- [EXERCISE BRIEF]
What lines of the data below hold "PEld"? Show them.
§ §
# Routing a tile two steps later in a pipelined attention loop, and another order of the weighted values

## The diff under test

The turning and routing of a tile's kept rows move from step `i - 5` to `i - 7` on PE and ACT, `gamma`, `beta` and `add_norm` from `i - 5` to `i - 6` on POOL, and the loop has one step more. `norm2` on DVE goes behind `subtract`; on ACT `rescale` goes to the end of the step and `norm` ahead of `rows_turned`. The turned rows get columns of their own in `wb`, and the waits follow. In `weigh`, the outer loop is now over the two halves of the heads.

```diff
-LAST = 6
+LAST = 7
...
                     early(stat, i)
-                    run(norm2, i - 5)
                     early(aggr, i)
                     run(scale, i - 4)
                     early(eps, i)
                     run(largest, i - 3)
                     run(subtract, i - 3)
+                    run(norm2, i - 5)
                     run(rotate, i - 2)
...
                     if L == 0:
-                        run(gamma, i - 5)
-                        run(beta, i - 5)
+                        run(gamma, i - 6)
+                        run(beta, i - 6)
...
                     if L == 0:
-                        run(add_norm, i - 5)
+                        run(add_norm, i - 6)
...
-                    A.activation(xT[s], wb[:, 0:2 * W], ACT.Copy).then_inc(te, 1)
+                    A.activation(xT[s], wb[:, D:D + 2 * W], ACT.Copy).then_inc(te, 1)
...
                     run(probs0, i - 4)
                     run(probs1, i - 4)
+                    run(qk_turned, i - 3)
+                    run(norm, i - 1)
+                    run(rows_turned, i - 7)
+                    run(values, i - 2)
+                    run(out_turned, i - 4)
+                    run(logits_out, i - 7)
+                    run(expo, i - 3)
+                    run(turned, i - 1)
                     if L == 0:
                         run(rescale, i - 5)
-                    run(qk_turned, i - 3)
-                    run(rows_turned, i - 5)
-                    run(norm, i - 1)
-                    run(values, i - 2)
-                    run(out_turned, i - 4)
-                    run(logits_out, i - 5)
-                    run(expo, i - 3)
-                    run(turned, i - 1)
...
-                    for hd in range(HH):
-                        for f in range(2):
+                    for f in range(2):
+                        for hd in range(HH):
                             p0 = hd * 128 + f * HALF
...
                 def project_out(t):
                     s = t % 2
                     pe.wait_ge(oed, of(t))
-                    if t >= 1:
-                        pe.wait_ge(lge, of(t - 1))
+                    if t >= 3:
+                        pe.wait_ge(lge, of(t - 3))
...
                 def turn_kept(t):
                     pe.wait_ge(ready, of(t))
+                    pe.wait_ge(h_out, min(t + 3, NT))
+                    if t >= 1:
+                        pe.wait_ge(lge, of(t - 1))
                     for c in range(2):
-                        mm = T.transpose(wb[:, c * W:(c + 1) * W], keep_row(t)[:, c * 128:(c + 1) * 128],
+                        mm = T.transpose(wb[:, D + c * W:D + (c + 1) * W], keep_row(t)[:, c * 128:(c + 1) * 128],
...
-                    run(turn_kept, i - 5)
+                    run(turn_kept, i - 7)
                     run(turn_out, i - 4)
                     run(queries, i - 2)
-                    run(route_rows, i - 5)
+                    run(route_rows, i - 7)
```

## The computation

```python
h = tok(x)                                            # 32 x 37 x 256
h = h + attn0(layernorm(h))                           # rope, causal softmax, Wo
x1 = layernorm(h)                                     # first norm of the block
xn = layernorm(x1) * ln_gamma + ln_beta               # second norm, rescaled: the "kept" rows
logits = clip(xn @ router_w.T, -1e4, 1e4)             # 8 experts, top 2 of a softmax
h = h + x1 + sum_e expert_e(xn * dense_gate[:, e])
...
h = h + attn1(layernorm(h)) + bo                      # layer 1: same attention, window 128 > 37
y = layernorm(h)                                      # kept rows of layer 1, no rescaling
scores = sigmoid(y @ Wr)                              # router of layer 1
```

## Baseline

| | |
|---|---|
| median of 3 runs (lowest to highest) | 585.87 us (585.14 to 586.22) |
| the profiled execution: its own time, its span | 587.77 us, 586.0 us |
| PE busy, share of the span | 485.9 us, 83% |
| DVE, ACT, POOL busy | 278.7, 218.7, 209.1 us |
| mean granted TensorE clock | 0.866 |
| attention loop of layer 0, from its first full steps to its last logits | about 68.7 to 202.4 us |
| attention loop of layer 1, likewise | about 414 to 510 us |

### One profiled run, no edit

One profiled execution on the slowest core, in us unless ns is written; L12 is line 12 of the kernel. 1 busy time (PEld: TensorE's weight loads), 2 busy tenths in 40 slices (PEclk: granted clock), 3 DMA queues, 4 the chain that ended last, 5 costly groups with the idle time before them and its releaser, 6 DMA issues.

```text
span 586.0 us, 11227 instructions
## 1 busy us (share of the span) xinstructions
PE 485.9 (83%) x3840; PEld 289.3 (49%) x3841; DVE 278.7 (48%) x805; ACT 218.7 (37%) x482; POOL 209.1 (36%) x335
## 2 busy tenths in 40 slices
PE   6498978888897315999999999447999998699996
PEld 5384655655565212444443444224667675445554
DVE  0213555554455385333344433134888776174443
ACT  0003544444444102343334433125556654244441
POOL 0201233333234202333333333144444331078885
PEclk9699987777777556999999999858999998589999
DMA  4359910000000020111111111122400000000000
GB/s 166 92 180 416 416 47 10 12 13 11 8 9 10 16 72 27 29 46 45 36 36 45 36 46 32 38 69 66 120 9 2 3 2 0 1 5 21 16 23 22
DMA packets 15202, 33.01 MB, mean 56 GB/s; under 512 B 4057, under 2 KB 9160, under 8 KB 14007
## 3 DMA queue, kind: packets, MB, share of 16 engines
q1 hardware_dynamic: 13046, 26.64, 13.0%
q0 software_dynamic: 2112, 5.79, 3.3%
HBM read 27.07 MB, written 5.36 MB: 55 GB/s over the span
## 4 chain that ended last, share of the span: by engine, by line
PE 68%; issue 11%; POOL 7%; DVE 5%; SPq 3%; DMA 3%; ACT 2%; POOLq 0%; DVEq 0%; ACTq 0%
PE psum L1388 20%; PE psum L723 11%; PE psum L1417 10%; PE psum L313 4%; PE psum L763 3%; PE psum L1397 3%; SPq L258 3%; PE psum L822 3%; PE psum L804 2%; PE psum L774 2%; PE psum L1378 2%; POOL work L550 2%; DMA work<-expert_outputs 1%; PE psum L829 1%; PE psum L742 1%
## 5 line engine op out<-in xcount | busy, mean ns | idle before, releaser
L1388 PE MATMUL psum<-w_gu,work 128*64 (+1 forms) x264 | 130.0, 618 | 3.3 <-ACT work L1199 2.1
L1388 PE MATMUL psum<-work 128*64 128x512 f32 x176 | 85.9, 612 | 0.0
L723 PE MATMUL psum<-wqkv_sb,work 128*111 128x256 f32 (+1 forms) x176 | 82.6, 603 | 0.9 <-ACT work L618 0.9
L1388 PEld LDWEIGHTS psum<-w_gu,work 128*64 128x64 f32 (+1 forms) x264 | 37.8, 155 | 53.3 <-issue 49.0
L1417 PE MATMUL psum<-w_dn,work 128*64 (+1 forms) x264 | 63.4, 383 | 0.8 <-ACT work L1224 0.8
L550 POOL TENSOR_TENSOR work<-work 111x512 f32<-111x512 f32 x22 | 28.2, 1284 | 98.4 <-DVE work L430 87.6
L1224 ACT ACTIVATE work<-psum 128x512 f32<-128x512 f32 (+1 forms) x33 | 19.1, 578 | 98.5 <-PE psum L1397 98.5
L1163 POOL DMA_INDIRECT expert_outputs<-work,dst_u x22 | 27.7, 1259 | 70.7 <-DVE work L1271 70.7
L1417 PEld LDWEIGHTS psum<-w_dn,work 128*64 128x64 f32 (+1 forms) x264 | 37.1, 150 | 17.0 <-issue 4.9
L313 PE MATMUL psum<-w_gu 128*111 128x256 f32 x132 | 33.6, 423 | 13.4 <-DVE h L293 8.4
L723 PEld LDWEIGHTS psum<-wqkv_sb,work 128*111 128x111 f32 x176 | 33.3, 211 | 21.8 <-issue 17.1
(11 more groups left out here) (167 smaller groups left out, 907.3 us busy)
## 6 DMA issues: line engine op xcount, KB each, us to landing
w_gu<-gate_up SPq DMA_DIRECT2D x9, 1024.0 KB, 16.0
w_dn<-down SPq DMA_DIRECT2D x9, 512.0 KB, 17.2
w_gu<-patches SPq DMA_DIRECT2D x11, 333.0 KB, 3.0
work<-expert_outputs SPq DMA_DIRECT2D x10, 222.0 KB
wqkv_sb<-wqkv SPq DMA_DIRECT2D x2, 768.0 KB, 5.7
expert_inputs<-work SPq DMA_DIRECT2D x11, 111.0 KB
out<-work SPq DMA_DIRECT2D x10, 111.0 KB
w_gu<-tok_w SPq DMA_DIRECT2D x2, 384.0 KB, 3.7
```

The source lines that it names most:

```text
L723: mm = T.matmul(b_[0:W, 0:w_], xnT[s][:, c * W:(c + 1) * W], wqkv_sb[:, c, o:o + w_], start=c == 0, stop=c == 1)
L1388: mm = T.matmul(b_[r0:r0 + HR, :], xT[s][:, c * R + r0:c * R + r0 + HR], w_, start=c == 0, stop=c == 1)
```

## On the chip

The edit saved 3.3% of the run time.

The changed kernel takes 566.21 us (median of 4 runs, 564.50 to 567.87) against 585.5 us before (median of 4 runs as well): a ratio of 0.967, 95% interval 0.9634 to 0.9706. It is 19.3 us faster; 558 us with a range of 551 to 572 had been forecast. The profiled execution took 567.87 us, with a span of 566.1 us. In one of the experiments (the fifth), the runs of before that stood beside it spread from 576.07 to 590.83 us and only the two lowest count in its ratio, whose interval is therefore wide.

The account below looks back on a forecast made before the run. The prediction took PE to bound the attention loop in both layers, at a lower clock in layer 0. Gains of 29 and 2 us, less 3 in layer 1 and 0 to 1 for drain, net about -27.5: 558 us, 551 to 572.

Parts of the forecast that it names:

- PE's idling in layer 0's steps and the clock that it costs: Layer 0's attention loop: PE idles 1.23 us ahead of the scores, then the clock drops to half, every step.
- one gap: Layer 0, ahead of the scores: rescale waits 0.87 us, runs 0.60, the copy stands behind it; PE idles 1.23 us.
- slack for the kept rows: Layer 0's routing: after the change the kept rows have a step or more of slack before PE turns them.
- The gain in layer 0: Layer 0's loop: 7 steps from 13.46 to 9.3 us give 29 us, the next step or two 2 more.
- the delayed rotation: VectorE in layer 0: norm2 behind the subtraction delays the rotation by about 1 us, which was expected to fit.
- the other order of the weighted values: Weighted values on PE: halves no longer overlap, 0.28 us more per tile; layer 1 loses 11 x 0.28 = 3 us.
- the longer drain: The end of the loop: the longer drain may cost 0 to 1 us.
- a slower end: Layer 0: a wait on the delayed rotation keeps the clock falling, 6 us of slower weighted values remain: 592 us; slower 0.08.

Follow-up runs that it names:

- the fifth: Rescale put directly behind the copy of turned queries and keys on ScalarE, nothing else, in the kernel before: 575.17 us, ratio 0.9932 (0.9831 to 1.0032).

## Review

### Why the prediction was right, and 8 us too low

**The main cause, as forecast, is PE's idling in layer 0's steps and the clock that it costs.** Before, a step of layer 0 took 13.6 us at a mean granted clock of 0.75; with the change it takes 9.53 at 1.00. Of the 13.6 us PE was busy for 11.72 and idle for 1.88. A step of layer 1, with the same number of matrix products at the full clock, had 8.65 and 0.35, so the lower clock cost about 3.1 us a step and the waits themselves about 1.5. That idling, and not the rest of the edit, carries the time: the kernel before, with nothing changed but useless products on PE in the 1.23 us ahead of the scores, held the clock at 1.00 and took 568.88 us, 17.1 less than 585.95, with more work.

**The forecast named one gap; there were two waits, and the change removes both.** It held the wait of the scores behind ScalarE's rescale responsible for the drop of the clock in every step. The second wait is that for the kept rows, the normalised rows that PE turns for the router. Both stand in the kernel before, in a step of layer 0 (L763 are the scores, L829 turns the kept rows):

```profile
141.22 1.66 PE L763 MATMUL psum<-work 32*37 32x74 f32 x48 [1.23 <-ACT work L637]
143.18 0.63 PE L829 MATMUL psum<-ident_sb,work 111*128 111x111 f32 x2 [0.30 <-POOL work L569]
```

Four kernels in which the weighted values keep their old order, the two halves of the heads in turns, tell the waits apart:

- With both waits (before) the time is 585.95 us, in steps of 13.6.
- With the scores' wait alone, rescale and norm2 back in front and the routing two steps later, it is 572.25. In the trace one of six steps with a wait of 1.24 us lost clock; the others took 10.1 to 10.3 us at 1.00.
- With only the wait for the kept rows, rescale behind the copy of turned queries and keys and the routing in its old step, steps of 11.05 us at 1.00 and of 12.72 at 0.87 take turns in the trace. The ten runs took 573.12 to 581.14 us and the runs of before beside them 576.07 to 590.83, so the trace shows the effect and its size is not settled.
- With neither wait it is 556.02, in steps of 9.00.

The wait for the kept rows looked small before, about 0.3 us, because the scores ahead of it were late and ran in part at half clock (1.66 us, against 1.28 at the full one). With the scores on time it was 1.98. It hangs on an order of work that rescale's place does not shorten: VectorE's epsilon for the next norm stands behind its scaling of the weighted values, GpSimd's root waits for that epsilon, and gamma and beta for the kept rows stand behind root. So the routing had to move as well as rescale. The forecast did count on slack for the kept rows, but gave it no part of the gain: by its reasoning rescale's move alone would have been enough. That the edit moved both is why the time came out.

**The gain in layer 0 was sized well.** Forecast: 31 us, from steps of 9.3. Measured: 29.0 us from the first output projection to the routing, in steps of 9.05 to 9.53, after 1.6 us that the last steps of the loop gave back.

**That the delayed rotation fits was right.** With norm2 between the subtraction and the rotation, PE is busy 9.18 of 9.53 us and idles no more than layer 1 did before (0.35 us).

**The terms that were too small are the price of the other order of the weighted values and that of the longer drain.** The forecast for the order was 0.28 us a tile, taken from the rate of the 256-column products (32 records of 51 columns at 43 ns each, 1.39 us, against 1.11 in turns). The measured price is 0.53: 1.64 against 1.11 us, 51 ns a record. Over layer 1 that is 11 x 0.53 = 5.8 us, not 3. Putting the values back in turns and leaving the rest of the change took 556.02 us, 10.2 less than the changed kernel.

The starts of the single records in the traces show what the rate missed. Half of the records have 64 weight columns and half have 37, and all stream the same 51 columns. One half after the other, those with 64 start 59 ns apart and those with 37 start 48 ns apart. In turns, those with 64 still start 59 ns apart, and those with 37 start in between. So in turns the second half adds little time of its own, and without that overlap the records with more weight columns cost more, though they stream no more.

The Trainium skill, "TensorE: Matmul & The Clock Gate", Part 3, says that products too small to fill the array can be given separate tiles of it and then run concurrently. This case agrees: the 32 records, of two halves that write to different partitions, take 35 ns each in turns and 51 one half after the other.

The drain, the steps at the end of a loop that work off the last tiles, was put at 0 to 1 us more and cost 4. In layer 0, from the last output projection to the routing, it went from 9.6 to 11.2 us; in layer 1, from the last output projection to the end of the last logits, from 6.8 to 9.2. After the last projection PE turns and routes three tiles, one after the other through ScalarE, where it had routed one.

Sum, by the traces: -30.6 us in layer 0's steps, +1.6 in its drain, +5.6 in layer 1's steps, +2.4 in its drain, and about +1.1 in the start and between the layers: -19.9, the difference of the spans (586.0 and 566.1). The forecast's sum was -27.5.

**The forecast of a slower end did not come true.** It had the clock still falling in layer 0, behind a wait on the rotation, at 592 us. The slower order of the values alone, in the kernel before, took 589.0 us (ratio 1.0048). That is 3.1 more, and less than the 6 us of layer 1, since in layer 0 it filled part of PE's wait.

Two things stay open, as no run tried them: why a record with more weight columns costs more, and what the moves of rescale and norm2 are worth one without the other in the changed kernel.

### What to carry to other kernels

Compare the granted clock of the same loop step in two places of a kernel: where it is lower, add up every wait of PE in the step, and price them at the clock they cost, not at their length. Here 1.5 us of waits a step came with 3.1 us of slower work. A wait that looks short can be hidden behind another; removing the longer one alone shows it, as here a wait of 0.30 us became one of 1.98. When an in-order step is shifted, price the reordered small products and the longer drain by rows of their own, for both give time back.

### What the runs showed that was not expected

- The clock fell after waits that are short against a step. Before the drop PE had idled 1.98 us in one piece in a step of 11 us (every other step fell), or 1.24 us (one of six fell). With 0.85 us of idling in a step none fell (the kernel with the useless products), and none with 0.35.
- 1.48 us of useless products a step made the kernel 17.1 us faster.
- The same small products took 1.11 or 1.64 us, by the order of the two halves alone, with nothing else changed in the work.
§ §
- [EXERCISE OUTPUT]
One profiled execution on the slowest core, in us unless ns is written; L12 is line 12 of the kernel. 1 busy time (PEld: TensorE's weight loads), 2 busy tenths in 40 slices (PEclk: granted clock), 3 DMA queues, 4 the chain that ended last, 5 costly groups with the idle time before them and its releaser, 6 DMA issues.
PE 485.9 (83%) x3840; PEld 289.3 (49%) x3841; DVE 278.7 (48%) x805; ACT 218.7 (37%) x482; POOL 209.1 (36%) x335
PEld 5384655655565212444443444224667675445554
L1388 PEld LDWEIGHTS psum<-w_gu,work 128*64 128x64 f32 (+1 forms) x264 | 37.8, 155 | 53.3 <-issue 49.0
L1417 PEld LDWEIGHTS psum<-w_dn,work 128*64 128x64 f32 (+1 forms) x264 | 37.1, 150 | 17.0 <-issue 4.9
L723 PEld LDWEIGHTS psum<-wqkv_sb,work 128*111 128x111 f32 x176 | 33.3, 211 | 21.8 <-issue 17.1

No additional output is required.